Милан резко перевел взгляд на меня, и я не спрятала глаз. Он выглядел жутко. Постарел за ночь лет на десять. Седина стала в разы заметнее, а шрамы в районе глаз собрались веером.
— Да, я люблю русских. С пятнадцатого года, когда полевой хирург собрал меня из кусков окровавленного мяса. Меня, солдата вражеской армии, который не думал переходить на сторону русских. Да, я любил русских сестер милосердия, которые отпаивали меня водкой, когда я выл от ран, и с особой заботой меняли примочки на лице. И тех русских солдат, которые потом делились со мной своим скудным пайком. Я вообще люблю людей, Ян, за их дела, и мне нет никакого дела до их паспортов. Кстати, Вера, — Я вздрогнула, и все равно не отвела глаз. — Ондржей вернул тебе паспорт?
Я отрицательно мотнула головой.
— А вот некоторых представителей собственного народа я, мягко говоря, недолюбливаю, как и одного наследника Речи Посполитой. Так вот, паны, ваше общее дело с треском провалилось, и вам, если в вас сохранилось еще хоть что-то от мужчин, должно быть стыдно хотя бы до той степени, чтобы встать, когда в комнату входит женщина…

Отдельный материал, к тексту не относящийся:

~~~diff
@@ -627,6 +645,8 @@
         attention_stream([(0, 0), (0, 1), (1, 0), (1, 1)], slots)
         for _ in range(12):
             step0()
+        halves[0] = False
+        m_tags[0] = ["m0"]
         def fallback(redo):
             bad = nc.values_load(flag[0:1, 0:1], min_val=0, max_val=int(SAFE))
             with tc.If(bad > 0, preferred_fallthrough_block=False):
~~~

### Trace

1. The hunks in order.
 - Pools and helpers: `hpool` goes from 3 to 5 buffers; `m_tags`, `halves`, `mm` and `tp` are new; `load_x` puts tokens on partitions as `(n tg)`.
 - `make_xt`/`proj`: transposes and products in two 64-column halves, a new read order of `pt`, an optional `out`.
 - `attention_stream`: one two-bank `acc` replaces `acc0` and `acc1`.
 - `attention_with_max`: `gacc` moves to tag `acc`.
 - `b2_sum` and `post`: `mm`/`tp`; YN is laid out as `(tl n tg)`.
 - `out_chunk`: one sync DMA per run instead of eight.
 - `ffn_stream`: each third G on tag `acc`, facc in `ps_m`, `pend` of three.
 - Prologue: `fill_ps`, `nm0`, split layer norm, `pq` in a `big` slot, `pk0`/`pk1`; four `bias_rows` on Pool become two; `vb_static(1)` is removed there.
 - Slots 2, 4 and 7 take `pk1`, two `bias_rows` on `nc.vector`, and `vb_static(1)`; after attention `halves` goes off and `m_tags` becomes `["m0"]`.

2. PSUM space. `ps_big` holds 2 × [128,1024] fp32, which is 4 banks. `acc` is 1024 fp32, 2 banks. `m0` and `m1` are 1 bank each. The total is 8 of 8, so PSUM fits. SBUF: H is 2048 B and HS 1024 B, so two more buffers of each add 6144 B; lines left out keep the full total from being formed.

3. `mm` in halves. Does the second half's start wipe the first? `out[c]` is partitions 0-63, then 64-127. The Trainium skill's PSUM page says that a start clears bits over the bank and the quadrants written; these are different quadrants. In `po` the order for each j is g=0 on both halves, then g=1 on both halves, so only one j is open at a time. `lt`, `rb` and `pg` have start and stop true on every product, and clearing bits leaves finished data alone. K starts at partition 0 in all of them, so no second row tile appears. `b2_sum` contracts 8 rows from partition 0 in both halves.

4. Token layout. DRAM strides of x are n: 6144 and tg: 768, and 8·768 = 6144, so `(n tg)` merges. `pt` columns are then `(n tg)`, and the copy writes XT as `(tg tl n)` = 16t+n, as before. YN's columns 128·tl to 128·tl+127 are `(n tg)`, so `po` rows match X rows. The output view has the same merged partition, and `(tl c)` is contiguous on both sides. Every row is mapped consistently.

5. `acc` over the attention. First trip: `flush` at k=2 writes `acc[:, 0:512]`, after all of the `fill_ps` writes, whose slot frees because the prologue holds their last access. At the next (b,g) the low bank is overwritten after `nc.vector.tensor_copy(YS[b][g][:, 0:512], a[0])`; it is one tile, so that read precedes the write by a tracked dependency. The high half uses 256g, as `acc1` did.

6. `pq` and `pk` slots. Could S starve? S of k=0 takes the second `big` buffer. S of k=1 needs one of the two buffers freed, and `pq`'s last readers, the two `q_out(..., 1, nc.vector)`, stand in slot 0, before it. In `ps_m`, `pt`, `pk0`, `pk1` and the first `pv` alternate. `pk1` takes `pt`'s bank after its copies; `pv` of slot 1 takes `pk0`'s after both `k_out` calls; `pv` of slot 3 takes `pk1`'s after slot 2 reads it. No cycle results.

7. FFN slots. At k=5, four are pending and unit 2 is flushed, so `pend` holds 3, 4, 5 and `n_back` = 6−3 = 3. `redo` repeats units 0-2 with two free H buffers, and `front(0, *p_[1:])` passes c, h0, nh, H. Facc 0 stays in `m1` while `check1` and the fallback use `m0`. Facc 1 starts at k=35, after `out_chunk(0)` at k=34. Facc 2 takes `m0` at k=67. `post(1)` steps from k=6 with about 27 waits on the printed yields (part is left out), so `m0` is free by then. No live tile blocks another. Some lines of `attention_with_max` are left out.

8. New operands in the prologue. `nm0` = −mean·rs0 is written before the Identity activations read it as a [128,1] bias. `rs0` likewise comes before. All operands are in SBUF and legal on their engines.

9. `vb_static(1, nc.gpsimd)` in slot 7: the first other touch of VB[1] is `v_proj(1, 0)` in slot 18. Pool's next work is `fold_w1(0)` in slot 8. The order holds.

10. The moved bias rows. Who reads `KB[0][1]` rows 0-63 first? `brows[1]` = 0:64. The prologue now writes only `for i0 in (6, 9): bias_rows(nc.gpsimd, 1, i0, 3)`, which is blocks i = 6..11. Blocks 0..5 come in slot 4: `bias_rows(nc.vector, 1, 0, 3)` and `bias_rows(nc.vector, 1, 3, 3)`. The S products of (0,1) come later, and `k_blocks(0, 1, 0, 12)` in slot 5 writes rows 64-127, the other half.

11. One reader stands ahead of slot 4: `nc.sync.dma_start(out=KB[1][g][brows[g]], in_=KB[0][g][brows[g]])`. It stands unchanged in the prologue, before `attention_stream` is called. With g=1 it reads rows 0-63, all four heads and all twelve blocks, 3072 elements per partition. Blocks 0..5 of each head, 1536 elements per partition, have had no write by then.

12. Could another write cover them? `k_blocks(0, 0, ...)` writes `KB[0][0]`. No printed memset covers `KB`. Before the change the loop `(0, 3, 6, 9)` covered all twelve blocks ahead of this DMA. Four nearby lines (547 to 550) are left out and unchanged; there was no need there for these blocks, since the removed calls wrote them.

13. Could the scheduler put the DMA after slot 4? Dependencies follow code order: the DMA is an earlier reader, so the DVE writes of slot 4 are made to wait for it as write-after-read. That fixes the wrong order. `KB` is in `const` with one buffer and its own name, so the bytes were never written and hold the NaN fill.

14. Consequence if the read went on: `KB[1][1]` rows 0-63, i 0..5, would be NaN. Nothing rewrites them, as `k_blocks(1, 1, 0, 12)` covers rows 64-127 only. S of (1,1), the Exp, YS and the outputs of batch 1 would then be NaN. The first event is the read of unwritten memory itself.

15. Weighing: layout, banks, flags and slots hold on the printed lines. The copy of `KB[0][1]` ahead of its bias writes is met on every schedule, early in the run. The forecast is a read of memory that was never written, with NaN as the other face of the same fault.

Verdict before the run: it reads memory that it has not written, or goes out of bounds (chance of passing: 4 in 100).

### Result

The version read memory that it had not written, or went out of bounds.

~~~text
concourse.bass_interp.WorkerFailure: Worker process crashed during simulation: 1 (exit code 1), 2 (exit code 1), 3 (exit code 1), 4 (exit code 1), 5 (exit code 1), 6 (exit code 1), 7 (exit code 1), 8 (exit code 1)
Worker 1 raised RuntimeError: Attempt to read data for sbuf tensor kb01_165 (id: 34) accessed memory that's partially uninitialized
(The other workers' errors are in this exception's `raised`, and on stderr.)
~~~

Ян молчал. Я, не мигая, смотрела в глаза барону: они горели страшным огнем. Он не спал всю ночь. Чинил куклу и раскладывал по полочкам мои вещи.
— Это не женщина, — вдруг буркнул поляк и едва увернулся от брошенного бароном подсвечника, сиганув с головой под стол.
А я заткнула уши от крика Милана и желала, чтобы "молчал" именно он. Ян выполз из-под стола и вновь взгромоздился на стул. Прямой, сухой и безразличный к крикам хозяина особняка. Милан сжал губы и с таким же усердием стиснул в кулак край скатерти. В эту секунду я мечтала, чтобы он дернул ее на себя — пусть бы тарелка с кашей упала на пол, избавив меня от необходимости ее съедать. Но нет, барон опустился на стул со словами:
— Вера, прошу нас простить.
— Я уже простила вас, — выдала я, глядя в этот раз в тарелку.
— Обоих? — это был уже вопрос Яна.
Я так и не подняла глаз:
— Всех троих, — чтобы больше вопросов не возникало.
— А я — нет.
Это сказал пан Драксний, и я непроизвольно дернулась от тарелки, но на меня никто не глядел. Старик искал молоко на дне пустой кружки, и остальные глядели на него.
— Я это заметил по ошейнику! — прорычал Ян и даже оскалился. На манер волка.